Manufacturing expansion, we hardly knew you. The uncertainty of global trade, along with the reemergence of inflation concerns, has thrown the ISM’s Purchasing Managers Index back into contraction territory two months in a row now, after two months of expansion earlier this year. That means since October 2022, we’ve only seen two months with a manufacturing PMI of 50 or above.

Note: While ISM’s index shows manufacturing continuing to struggle, it also shows the overall economy in expansion territory ever since May 2020. And although the buzz continues around the uncertainty based on the administration’s trade policies, a number of reputable institutions are lowering their expectations for a recession this year. JPMorgan and Morgan Stanley both say that probability has now dropped below 50%. Despite trade tensions currently easing, concerns about the fiscal health of the U.S. (culminating in Moody’s sovereign credit rating downgrade) are adding new pressures on the economy.

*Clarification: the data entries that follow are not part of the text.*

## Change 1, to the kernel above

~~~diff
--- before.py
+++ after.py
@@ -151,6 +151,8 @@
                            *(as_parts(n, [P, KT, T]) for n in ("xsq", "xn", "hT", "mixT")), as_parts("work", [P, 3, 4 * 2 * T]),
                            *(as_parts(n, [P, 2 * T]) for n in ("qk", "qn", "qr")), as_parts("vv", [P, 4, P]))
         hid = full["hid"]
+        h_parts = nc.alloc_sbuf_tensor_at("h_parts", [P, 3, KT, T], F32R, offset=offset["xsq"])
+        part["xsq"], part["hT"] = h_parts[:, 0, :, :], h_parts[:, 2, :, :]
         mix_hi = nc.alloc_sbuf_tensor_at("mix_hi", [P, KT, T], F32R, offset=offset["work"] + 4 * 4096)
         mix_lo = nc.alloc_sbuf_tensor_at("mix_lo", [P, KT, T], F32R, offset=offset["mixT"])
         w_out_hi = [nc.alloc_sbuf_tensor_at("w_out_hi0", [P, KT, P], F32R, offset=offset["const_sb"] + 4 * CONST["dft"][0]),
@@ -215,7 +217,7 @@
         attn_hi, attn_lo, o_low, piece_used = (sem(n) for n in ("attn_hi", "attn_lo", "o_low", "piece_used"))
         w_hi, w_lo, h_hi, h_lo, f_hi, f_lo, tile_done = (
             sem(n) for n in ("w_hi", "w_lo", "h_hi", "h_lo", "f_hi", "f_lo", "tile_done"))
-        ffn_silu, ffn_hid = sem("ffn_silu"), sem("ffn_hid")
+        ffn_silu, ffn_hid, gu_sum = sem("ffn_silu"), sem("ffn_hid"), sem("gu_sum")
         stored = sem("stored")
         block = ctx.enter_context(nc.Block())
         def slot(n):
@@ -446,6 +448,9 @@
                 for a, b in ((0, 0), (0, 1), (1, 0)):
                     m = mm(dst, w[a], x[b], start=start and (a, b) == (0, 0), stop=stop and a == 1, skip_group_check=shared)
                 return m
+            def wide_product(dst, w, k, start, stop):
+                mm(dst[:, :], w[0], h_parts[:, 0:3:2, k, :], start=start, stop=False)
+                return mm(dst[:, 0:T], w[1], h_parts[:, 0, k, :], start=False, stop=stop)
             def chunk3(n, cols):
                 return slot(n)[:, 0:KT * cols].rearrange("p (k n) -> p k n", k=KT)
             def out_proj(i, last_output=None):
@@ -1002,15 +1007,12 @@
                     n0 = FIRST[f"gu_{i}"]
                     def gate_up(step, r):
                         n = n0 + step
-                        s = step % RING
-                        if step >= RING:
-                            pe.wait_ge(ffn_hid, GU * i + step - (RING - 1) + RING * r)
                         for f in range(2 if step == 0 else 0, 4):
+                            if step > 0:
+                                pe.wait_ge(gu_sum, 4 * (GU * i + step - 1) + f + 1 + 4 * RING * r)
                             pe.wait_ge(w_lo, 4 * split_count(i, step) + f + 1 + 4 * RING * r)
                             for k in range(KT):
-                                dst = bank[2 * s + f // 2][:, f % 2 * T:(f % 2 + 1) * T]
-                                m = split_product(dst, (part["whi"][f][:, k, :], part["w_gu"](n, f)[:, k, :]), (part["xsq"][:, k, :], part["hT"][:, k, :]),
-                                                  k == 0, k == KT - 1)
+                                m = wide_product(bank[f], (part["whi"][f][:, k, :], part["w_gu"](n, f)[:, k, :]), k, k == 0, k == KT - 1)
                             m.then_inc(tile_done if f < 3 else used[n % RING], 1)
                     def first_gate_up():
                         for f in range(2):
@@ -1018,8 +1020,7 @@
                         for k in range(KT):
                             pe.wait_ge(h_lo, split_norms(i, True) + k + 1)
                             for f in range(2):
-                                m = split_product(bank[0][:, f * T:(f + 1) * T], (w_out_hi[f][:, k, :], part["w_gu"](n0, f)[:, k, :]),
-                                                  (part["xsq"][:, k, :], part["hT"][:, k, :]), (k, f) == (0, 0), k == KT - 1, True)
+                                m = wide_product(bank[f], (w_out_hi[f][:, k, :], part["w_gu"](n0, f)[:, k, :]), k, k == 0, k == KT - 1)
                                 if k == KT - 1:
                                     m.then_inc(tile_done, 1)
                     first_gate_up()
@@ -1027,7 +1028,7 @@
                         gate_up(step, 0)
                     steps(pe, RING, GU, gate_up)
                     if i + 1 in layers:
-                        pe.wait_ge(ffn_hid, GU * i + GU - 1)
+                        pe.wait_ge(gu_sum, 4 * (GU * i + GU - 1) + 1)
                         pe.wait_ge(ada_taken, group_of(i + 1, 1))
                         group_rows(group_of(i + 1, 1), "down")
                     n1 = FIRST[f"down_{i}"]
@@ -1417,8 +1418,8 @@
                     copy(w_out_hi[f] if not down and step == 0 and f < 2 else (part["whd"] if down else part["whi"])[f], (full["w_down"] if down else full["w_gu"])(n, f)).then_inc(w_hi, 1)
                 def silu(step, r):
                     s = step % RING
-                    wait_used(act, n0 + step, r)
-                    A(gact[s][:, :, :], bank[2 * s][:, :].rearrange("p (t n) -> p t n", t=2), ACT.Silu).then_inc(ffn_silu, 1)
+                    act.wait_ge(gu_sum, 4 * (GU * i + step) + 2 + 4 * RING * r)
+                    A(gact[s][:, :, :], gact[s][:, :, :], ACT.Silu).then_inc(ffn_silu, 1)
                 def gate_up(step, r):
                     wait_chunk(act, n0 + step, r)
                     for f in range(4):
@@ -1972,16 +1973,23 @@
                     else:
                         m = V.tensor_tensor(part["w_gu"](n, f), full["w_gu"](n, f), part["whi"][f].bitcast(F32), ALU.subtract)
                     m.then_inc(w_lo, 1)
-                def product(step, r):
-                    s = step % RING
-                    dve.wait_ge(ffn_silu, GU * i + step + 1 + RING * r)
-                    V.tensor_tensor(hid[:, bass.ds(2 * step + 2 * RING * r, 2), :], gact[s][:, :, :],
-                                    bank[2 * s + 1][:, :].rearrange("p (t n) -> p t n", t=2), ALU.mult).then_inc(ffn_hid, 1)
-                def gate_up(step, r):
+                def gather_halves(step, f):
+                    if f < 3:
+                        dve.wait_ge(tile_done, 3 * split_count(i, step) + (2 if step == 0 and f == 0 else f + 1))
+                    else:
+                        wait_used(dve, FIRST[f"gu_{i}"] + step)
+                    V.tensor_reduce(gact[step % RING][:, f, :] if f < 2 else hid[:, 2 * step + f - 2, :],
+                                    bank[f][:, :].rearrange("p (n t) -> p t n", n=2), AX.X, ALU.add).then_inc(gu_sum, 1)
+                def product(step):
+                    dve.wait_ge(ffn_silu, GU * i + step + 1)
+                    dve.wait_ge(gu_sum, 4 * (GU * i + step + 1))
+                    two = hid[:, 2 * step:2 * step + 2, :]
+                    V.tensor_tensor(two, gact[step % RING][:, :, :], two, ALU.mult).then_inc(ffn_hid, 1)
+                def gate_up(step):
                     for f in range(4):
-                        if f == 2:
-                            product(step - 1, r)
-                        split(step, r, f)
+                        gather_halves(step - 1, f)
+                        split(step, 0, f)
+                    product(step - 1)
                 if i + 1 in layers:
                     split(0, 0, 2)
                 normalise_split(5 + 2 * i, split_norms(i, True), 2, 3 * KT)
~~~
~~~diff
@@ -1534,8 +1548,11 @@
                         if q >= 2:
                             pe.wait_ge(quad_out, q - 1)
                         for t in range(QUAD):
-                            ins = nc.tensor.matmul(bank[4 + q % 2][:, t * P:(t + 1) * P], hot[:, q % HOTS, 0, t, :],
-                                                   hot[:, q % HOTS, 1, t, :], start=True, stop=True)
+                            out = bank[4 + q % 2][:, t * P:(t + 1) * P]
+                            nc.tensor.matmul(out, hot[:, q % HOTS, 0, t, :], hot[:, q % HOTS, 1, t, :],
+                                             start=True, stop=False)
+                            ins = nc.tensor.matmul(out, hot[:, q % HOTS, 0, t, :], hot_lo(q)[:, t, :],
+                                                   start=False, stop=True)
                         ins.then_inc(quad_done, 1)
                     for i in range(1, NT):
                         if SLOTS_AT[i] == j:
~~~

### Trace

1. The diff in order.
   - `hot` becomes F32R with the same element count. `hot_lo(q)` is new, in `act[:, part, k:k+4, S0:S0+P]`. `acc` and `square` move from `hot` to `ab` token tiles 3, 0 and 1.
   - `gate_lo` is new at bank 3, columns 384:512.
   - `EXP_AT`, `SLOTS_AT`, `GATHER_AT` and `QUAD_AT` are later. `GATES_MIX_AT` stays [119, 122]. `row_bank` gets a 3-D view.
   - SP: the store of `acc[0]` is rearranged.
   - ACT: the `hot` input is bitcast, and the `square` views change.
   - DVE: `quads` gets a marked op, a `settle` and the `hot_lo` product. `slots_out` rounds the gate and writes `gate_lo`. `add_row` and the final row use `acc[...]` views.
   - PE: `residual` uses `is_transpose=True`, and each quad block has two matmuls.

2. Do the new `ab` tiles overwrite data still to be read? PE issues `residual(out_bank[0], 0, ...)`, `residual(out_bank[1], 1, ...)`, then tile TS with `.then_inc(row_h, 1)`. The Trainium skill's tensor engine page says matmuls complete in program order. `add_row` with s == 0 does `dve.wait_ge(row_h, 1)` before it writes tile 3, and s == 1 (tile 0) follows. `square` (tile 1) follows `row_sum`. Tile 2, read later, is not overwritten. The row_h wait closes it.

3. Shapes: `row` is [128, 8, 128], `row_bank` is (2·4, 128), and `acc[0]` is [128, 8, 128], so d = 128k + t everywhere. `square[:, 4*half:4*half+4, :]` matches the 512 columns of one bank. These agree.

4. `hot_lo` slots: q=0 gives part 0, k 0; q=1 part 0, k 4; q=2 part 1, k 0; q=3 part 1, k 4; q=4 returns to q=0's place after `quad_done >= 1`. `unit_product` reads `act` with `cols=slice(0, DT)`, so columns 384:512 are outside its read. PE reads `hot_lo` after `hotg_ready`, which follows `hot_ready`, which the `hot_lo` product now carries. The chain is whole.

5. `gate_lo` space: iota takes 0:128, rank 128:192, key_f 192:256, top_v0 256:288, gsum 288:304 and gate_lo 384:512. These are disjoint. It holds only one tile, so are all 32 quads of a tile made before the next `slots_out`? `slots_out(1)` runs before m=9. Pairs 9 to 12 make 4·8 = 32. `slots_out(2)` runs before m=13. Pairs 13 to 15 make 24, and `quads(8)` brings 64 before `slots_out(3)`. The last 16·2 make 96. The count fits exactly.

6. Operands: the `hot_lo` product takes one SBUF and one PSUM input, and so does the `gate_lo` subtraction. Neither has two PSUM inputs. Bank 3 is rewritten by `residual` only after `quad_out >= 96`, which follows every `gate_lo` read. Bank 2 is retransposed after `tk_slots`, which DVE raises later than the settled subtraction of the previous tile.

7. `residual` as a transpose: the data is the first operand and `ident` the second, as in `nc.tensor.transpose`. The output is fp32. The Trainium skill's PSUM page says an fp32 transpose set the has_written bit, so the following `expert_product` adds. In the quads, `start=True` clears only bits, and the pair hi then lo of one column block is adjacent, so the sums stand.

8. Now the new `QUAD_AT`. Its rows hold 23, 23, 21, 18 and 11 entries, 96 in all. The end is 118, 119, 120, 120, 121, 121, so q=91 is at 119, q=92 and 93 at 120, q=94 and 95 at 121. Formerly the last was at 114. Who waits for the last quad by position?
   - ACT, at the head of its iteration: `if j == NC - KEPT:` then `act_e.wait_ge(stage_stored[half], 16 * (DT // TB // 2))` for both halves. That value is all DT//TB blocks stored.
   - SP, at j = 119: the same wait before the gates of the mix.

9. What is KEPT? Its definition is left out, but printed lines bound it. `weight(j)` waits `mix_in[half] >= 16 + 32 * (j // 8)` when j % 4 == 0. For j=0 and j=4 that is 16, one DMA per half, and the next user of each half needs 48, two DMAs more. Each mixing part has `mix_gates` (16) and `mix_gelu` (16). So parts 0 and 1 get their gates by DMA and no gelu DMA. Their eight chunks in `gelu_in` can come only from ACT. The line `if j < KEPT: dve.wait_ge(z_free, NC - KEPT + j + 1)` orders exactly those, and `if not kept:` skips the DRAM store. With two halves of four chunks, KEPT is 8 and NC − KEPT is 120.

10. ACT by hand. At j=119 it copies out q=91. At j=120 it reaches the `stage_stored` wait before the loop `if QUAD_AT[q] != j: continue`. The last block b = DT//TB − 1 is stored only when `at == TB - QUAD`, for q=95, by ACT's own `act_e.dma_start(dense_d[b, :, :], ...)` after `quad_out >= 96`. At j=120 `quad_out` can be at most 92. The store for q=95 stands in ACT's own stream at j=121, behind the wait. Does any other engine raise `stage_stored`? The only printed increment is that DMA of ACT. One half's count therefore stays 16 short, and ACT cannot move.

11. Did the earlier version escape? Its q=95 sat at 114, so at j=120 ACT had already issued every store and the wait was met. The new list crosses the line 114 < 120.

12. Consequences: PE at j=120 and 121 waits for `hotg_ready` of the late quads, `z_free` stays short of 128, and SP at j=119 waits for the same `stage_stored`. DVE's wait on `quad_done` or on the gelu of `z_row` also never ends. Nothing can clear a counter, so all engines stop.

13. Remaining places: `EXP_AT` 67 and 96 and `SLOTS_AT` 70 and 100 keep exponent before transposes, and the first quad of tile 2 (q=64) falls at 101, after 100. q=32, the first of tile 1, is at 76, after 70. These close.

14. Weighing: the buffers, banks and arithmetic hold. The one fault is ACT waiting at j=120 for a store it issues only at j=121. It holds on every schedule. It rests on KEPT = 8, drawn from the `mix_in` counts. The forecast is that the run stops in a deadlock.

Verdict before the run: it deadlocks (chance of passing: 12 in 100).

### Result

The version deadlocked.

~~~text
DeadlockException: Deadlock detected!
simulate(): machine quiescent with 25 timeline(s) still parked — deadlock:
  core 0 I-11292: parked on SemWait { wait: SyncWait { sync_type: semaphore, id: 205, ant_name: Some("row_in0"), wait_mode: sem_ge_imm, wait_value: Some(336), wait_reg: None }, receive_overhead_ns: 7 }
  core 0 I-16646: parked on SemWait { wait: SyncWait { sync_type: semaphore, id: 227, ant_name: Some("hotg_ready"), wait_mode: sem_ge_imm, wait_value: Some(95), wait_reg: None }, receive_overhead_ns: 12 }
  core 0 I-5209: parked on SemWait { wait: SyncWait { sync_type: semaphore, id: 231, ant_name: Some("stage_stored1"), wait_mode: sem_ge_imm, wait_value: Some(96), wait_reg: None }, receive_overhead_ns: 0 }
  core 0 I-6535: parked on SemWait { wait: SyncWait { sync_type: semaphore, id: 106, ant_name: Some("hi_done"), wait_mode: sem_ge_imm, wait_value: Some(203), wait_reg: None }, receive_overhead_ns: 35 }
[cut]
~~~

Speaking of the reemergence of inflation concerns: We saw consumer prices increase 0.2% in April and 2.3% over the past 12 months. That said, Goldman Sachs economists have increased their forecasts for inflation in 2025 and 2026 based on an expected increase in personal consumption expenditures.

A key concern for manufacturers regarding a recurrence of inflation is how to manage cost increases. During the pandemic’s supply chain crisis there was some flexibility for producers to pass along cost increases, yet there may be limits to that this time around. Wholesale prices decreased 0.5% in April and the cost of imports is expected to increase over the coming months. Manufacturers will be walking a tightrope between absorbing and passing along the higher costs.